== Exercise ==
Scan the data for "ACTq" and copy the lines it appears in.

*** The input ***

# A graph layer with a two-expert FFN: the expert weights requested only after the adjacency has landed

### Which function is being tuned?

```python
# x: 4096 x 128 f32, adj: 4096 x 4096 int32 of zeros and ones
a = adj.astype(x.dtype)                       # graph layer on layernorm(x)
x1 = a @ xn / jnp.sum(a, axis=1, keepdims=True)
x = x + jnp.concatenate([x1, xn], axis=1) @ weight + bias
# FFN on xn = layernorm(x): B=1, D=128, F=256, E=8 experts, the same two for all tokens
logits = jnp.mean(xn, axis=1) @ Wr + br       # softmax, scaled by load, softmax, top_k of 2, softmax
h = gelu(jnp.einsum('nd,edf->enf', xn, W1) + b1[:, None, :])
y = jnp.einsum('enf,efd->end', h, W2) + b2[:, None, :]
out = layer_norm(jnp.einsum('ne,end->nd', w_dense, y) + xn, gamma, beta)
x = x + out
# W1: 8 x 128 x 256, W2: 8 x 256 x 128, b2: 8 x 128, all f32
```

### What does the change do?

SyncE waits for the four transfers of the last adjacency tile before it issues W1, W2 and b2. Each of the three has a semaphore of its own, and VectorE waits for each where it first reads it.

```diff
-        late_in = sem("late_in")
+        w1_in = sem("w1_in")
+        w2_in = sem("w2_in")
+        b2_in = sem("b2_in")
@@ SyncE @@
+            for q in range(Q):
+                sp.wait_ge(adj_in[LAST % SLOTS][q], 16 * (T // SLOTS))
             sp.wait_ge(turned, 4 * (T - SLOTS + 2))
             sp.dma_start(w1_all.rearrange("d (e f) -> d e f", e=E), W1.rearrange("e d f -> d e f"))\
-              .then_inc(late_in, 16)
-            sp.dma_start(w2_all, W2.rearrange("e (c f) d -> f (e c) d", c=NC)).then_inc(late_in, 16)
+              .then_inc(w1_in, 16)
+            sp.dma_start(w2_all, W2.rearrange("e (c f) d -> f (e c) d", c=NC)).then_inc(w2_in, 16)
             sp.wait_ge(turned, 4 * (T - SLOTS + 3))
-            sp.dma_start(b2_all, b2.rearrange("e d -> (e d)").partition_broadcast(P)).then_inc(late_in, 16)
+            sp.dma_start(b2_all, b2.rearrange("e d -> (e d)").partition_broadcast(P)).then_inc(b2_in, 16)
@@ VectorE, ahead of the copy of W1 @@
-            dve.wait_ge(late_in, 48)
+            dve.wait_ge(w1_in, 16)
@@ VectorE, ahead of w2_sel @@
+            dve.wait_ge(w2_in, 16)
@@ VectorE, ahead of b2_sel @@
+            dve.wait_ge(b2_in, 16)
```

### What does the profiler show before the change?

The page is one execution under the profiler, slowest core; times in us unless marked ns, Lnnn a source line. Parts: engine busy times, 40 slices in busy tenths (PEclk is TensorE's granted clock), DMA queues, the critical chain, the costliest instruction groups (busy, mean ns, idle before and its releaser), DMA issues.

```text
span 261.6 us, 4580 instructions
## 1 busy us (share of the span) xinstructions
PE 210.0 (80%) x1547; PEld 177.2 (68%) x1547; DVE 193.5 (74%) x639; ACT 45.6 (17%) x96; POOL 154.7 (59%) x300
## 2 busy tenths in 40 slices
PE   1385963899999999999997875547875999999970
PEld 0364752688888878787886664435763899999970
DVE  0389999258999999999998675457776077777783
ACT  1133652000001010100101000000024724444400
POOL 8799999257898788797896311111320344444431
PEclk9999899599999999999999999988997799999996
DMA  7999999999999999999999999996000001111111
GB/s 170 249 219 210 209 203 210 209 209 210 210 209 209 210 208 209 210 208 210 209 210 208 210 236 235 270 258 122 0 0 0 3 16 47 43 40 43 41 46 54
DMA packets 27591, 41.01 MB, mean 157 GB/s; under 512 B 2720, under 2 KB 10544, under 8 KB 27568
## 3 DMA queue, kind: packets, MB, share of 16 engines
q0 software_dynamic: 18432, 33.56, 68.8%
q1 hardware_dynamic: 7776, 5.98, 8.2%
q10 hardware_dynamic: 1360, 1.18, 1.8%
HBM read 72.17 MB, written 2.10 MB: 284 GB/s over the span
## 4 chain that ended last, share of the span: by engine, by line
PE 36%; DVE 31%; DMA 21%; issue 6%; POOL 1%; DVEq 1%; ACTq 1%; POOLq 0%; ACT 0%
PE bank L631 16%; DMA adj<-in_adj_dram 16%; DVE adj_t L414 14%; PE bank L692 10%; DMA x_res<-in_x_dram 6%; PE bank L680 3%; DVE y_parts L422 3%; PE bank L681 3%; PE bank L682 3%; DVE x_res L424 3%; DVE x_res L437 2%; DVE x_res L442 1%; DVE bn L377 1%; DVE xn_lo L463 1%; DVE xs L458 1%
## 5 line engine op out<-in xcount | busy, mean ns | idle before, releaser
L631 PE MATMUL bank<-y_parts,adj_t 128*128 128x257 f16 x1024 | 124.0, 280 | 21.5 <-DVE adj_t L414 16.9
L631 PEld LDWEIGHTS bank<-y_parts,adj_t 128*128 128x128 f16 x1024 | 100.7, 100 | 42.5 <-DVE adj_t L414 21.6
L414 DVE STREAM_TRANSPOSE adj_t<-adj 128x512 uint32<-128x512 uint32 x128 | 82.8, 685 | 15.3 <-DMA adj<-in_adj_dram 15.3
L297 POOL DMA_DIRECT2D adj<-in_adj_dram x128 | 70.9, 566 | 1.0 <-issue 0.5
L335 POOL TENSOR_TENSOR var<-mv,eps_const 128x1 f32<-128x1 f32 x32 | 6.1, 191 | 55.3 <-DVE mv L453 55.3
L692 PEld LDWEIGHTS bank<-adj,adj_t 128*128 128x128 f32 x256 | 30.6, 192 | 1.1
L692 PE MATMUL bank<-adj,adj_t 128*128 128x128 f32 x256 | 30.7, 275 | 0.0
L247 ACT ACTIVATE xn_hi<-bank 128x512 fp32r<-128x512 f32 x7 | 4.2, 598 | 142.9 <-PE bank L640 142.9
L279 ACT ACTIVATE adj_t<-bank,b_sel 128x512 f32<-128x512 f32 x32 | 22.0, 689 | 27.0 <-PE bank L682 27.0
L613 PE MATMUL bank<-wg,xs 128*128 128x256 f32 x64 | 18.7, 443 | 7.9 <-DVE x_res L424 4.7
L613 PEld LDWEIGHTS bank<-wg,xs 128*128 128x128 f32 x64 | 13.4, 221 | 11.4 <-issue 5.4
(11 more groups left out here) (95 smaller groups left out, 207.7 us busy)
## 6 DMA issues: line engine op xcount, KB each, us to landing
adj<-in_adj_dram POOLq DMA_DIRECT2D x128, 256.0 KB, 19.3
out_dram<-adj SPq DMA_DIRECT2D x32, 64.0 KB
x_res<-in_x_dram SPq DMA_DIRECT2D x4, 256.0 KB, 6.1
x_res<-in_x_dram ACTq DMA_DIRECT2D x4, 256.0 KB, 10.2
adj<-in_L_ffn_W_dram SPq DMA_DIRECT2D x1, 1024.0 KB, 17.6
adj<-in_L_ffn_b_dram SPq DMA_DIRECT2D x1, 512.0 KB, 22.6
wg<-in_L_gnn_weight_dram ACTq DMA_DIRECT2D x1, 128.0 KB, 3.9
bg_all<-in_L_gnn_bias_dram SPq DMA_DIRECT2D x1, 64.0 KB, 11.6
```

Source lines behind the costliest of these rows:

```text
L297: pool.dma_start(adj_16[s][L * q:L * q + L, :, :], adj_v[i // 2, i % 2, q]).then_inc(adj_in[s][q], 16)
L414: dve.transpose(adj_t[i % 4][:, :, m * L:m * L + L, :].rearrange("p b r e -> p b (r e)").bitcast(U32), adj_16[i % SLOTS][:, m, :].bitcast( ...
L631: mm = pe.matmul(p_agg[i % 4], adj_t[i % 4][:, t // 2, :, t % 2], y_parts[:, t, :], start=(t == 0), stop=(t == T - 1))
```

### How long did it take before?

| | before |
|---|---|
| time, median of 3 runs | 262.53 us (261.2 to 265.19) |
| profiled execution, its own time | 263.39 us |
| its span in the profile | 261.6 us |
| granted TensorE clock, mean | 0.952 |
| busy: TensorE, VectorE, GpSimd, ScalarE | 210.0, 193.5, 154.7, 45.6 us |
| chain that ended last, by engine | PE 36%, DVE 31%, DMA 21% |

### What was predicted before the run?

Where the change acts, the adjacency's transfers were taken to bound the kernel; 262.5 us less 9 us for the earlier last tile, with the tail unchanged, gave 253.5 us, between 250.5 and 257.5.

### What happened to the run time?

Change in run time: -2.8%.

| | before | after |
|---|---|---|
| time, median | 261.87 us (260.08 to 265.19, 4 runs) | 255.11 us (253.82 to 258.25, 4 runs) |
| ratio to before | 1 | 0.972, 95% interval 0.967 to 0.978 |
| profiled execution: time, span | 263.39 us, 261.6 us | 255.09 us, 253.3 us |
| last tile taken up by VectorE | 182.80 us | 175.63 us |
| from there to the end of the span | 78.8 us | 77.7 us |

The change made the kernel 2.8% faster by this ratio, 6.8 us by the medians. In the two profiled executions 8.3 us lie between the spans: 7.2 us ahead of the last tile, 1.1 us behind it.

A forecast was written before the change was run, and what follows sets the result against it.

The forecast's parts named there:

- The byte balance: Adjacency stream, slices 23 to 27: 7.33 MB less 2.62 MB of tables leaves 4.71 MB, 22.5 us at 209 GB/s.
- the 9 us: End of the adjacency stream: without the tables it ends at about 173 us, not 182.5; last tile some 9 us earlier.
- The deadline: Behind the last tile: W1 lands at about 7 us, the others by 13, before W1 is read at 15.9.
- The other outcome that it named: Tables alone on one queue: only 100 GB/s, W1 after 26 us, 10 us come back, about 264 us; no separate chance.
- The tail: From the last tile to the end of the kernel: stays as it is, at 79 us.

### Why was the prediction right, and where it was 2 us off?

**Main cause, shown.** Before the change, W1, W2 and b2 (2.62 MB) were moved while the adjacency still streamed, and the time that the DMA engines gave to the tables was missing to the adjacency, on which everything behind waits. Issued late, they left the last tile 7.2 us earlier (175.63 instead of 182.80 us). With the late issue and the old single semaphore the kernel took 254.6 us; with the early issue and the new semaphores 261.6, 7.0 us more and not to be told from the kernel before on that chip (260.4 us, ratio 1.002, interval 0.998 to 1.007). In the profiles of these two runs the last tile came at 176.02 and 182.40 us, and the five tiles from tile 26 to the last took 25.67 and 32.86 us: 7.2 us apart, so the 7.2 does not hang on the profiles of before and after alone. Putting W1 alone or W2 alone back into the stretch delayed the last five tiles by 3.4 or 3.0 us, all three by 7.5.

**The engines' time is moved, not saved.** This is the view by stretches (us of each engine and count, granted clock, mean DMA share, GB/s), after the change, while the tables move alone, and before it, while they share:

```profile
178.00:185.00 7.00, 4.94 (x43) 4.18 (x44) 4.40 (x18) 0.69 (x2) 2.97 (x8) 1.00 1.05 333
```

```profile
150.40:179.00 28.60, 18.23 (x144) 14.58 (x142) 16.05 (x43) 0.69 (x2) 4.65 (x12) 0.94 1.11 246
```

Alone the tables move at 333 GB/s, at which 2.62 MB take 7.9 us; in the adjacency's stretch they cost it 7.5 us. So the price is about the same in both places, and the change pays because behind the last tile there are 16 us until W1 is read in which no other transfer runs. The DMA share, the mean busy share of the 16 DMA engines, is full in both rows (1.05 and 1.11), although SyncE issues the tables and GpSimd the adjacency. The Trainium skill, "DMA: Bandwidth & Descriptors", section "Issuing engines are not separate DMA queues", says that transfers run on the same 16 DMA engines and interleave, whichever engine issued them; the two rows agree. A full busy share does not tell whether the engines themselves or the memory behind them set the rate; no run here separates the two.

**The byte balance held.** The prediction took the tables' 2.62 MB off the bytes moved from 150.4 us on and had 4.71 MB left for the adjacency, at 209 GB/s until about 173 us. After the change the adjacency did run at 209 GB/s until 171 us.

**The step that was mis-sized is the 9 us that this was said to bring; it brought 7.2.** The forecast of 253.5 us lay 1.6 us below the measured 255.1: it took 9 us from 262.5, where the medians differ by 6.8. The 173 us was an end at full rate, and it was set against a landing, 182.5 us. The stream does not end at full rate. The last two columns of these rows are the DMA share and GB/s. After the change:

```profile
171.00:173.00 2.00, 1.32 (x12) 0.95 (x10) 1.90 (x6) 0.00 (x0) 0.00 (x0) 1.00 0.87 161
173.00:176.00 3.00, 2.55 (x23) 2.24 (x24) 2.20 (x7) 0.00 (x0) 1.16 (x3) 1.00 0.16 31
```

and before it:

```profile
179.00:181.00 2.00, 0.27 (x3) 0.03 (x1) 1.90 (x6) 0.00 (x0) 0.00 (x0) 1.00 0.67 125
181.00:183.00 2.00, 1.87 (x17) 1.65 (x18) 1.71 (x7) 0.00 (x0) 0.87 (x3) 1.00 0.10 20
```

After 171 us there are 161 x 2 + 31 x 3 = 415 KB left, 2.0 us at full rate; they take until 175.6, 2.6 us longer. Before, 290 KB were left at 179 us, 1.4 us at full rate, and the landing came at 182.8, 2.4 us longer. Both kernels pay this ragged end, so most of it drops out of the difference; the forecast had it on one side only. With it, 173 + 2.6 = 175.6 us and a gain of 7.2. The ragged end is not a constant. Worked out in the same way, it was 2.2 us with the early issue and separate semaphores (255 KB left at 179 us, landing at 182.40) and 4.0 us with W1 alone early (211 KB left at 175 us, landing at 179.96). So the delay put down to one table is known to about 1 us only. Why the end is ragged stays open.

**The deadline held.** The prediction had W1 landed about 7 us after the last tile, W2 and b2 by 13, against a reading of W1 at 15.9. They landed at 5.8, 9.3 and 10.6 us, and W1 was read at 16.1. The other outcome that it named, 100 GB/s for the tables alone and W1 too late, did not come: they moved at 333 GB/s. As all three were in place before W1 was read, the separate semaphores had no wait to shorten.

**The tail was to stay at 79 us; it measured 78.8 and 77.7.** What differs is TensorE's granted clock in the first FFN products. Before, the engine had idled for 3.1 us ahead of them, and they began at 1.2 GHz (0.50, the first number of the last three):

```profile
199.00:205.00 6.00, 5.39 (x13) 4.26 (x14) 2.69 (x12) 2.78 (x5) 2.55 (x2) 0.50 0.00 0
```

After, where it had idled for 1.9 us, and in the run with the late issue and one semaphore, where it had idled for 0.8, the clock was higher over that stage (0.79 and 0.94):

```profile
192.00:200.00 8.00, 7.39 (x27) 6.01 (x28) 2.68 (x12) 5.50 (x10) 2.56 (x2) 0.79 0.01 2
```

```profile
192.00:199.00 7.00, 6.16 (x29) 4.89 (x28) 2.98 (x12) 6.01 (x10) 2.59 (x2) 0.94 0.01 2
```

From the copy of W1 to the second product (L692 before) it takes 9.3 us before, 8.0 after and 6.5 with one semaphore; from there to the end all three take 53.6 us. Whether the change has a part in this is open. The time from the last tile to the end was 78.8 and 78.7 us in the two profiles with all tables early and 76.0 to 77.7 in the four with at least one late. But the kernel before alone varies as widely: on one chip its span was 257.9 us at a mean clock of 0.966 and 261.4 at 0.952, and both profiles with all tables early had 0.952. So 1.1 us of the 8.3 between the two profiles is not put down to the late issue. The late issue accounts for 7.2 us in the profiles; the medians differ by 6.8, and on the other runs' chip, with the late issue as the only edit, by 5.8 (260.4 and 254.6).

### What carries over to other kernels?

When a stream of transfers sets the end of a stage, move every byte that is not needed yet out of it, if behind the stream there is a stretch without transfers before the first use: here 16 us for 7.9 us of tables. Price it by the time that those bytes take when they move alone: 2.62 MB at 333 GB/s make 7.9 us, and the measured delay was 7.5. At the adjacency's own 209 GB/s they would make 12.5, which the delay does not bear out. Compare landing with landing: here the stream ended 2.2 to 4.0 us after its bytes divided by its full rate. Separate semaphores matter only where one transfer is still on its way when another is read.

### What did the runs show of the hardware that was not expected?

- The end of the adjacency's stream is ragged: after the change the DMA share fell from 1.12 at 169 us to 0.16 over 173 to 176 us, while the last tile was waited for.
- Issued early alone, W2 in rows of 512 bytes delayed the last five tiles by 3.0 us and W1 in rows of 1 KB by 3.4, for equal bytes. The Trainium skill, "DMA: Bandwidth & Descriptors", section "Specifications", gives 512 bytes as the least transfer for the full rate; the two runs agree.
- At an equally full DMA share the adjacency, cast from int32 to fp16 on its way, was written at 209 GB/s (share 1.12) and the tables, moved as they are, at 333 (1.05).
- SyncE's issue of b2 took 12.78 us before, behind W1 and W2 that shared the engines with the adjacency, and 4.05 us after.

*** End of The input ***

== Answer section ==
PE 36%; DVE 31%; DMA 21%; issue 6%; POOL 1%; DVEq 1%; ACTq 1%; POOLq 0%; ACT 0%
x_res<-in_x_dram ACTq DMA_DIRECT2D x4, 256.0 KB, 10.2
wg<-in_L_gnn_weight_dram ACTq DMA_DIRECT2D x1, 128.0 KB, 3.9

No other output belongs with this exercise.